Anyway, sorry you have trouble with sched.c in the kernel. But there
isn't a whole lot we can do right now without redoing at least some of
this rendering logic. Someone needs to dig into that code and do
something to it. :-)
There exists will to finish that library...
That may be true. But I really don't need yet another package to be
maintainer of. I had to give up EGit, git-gui and git fast-import
over the past year because I just can't do everything. I'm trying
hard just to keep up with JGit and Gerrit Code Review. :-\
Anyway, I'll look into it. There's no reason we can't open source the
library, other than the fact that we have to put it into a new version
control system, make sure the copyright notices are accurate, and get
over our internal dislike for throwing code over the wall. (We
typically don't open source something unless we are actively using it
ourselves and will maintain it. I don't think this project was ever
finished, let alone is in active use within Google.)
Thanks for the explanations, this is very useful.

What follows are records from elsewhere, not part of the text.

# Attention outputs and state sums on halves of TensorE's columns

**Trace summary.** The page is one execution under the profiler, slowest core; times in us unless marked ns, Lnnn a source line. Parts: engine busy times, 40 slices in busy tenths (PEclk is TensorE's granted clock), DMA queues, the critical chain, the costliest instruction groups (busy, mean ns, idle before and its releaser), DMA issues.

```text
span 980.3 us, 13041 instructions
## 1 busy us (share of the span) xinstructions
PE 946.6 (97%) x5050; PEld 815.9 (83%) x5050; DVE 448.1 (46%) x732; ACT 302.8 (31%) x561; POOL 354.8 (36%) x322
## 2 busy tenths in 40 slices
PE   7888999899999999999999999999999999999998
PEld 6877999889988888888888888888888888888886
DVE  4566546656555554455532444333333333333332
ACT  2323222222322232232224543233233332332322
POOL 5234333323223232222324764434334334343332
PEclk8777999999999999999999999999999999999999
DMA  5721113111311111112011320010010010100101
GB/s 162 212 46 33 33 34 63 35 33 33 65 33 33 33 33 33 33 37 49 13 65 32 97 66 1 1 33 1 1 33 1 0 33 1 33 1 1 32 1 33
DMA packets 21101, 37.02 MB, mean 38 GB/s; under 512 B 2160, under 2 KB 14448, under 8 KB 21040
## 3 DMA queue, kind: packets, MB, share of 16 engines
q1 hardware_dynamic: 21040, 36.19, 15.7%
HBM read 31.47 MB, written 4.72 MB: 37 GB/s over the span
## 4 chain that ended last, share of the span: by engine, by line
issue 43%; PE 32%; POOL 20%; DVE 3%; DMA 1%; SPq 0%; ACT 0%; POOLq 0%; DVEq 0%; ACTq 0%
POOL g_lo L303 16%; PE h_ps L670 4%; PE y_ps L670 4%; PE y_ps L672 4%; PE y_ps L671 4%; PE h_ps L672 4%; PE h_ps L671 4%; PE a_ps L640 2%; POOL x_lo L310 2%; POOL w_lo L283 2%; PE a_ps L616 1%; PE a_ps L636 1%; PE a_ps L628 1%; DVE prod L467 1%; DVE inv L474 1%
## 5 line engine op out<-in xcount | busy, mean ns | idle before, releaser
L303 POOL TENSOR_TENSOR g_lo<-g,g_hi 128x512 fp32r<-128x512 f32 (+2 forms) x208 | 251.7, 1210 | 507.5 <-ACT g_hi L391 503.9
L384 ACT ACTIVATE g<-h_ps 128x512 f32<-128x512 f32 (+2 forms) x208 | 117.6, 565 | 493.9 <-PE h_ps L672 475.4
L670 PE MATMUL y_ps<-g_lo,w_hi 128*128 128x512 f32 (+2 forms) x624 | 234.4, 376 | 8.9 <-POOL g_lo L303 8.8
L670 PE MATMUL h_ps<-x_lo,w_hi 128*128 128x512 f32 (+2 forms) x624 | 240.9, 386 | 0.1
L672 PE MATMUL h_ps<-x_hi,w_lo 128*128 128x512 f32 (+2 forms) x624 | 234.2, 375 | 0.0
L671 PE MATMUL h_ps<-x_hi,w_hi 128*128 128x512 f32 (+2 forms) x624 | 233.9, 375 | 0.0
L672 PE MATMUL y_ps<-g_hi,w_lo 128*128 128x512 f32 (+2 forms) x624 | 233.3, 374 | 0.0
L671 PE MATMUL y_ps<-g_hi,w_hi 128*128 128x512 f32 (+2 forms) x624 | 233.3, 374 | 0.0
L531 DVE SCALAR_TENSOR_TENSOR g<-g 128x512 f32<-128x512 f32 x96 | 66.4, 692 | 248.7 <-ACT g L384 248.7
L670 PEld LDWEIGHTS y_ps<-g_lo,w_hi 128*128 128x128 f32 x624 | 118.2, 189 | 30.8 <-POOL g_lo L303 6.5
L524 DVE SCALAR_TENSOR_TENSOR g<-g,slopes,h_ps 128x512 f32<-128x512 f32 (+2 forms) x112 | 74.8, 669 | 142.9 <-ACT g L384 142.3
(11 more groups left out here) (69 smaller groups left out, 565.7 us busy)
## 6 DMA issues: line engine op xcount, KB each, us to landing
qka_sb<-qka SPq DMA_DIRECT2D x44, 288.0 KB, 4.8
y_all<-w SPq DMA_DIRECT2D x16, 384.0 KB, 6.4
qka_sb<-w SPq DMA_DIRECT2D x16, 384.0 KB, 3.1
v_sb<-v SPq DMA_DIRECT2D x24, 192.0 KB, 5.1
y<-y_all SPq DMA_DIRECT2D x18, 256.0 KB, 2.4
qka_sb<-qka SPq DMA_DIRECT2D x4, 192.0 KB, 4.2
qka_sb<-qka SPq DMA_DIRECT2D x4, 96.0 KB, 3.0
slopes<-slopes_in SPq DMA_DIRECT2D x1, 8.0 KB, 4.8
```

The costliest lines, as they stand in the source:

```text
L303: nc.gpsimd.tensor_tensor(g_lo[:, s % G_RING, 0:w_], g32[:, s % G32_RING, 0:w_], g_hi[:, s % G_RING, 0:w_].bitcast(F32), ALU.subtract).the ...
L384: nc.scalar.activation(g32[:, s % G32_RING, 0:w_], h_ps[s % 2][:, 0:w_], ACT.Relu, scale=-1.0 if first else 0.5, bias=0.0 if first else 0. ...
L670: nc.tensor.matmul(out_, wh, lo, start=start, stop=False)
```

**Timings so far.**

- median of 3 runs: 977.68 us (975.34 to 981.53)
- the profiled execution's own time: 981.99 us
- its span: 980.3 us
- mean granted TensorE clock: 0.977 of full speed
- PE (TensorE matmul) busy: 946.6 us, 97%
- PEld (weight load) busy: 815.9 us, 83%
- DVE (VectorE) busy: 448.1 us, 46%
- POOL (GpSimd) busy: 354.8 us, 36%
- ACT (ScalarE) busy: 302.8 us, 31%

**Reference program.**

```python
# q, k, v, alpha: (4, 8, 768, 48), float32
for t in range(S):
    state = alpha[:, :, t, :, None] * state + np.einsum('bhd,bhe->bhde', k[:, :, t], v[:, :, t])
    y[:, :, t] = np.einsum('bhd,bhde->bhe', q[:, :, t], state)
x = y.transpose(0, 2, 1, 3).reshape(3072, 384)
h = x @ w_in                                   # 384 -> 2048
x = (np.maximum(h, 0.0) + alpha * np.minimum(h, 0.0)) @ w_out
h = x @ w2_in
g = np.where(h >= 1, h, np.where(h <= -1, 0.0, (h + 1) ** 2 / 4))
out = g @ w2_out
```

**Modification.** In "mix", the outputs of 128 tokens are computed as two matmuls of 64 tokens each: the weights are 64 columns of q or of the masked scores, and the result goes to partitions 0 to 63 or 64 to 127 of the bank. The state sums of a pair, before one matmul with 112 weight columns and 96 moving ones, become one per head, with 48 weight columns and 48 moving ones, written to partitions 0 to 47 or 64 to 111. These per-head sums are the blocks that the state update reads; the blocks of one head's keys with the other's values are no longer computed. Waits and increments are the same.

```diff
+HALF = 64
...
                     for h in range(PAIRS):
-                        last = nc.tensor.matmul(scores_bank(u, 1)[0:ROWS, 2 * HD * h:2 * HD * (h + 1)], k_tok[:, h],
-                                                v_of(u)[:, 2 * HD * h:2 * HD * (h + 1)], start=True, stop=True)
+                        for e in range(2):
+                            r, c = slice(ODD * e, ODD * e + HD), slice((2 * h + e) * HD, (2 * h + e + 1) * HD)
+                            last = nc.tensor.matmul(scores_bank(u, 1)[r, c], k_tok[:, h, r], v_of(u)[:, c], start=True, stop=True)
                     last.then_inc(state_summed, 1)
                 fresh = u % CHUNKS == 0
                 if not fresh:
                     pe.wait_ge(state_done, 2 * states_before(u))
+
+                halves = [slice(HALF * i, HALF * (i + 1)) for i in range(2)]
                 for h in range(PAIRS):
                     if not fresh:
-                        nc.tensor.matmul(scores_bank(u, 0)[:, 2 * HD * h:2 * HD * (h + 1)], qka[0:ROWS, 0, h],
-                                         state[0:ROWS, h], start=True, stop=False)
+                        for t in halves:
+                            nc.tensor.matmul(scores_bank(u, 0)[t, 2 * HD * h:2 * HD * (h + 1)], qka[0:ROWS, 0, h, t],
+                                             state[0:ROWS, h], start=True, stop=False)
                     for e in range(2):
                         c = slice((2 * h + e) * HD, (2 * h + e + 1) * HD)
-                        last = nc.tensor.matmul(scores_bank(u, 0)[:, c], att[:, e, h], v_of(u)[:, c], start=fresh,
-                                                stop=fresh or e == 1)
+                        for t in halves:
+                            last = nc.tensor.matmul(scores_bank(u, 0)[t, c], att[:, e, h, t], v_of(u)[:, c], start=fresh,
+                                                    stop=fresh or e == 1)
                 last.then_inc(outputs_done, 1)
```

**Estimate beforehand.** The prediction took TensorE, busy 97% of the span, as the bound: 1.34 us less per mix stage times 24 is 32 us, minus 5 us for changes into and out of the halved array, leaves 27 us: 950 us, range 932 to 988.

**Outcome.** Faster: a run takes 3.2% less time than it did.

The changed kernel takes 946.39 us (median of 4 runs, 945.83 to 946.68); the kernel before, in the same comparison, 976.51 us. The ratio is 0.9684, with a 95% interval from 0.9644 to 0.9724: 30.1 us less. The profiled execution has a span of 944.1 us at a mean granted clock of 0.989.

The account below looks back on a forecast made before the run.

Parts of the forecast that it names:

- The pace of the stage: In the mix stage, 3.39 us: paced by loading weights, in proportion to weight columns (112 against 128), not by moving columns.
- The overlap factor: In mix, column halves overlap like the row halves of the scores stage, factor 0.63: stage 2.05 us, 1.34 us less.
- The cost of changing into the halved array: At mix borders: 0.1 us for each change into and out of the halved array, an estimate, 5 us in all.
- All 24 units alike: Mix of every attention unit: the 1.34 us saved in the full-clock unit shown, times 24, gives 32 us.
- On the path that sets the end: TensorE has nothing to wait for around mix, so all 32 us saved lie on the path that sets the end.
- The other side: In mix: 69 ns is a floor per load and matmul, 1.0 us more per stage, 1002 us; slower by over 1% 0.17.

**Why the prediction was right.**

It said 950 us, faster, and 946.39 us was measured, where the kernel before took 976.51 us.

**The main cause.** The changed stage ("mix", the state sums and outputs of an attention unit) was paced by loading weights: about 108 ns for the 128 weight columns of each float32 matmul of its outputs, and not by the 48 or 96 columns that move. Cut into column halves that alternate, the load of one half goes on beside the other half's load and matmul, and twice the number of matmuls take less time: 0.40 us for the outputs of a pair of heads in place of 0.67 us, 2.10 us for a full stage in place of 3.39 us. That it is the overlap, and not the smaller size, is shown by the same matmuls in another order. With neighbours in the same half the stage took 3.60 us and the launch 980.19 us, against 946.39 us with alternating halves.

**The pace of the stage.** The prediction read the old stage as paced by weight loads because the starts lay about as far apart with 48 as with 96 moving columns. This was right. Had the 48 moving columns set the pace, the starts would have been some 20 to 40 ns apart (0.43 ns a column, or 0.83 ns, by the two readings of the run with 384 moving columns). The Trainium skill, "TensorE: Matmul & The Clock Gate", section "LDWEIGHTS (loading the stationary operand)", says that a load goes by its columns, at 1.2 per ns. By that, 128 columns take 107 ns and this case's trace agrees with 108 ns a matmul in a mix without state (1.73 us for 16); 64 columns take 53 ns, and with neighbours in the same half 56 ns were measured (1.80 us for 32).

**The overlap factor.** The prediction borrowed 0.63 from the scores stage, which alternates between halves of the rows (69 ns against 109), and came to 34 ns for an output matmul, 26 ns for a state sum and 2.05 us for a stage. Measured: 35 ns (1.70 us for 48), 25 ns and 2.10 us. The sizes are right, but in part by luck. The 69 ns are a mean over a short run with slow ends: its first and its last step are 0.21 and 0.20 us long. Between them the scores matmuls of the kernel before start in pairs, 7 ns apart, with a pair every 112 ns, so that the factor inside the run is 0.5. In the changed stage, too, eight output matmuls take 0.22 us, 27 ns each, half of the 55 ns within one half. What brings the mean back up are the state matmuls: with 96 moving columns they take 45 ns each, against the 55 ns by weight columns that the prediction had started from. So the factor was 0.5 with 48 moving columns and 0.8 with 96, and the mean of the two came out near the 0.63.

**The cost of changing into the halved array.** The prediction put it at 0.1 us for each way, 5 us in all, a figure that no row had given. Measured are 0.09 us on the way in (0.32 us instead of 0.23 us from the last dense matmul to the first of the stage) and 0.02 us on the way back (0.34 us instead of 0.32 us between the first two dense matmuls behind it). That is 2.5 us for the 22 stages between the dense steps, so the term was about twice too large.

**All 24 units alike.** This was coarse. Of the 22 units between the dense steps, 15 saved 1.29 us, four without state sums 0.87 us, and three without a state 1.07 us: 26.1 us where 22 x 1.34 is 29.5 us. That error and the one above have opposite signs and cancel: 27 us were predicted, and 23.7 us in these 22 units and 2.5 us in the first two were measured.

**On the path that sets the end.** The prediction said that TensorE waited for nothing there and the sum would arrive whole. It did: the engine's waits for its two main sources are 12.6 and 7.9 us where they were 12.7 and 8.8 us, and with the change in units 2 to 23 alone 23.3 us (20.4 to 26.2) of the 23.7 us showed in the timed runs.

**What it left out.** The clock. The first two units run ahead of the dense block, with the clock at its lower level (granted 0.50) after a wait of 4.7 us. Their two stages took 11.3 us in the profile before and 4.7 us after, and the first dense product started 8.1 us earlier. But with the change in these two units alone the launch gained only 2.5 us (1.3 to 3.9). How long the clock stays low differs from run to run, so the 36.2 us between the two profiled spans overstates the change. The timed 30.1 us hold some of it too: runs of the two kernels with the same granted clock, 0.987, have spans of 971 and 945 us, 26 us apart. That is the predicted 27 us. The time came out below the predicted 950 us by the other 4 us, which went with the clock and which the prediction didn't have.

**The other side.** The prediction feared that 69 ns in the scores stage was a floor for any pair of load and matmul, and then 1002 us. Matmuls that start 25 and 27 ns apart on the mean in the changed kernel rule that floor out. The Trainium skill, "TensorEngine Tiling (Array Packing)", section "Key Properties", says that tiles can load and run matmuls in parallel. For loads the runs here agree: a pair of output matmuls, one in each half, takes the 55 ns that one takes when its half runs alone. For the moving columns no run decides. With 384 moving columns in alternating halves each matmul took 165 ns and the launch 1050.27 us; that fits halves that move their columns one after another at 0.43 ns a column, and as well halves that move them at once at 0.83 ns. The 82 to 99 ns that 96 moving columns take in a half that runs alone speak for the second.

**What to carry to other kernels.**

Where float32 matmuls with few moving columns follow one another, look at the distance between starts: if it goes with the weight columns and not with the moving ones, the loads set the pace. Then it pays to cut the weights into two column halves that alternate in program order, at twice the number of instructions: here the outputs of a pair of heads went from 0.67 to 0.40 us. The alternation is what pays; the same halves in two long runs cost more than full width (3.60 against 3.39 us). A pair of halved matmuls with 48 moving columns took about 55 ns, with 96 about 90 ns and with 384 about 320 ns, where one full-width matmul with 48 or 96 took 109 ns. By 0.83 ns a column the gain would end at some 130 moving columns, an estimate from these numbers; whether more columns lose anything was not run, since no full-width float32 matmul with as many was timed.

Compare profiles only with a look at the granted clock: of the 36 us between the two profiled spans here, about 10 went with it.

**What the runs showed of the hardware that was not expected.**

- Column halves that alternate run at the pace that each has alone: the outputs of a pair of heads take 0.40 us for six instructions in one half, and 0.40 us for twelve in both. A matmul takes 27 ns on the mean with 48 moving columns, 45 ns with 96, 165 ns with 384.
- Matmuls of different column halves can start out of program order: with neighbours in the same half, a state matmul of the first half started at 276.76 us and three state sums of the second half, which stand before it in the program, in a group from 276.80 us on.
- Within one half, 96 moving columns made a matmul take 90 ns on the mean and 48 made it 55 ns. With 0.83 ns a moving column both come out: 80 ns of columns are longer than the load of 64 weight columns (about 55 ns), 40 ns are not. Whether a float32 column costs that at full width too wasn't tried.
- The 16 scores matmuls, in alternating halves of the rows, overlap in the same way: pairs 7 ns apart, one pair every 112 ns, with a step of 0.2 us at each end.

> Anyway, sorry you have trouble with sched.c in the kernel. But there
> isn't a whole lot we can do right now without redoing at least some of
> this rendering logic. Someone needs to dig into that code and do
> something to it. :-)
I have a patch ready that adds 2 configurable server options, to set a
limit for syntax highlighting and another one to set a limit on whole
file transfers. I'm setting the first to 5000 (the default used by
Gerrit right now) and the second to a huge value. We are currently
using this on the live server as an acceptable workaround. Let me know
if you want this in Gerrit too (according to your explanation above,
that is unlikely).
Apparently the issue of >50 seconds for Chrome is something that
happens only on my Chrome6/latest stable browser on Linux, in Chrome6
on OS X laptop it works a little faster than Firefox (and for other
people on their Chrome6/7 on their Linux systems). So I think it'a
safe to say that Chrome is generally faster than Firefox (with my
system being the exception). Also, you may be right about it being so
slow because of it not yielding to the browser and/or not collecting
the memory, while loading the page the memory usage explodes (both
Chrome and Firefox) to over 170mb, and this is for kernel/sched.c a
224kb file.
--
Mihai Rusu
I'd be willing to include this in gerrit. I would like to release
2.1.6 in early November after I get back, without doing too many more
changes to the code. Fixing large file display for real is probably
going to take a lot more work than this configuration option, so maybe
we should do this as a short-term resolution while we work on server
side highlighting.
And we have now open-sourced that library:
http://code.google.com/p/jgments/
Its a Java port of the Python Pygments package, which is a rather
popular syntax highlighting library for Python. The port works by
using Python to evaluate many of the language parsers and spit out
Java code that supposedly does the same thing. Consequently there
isn't much of a port, but more a thing to help you do the port at
build time.
I think Jacob said there is still some work to be done on this
library, but its at least available.
Very cool! Thanks for the update. I'll try to get it to do something before the Git Together.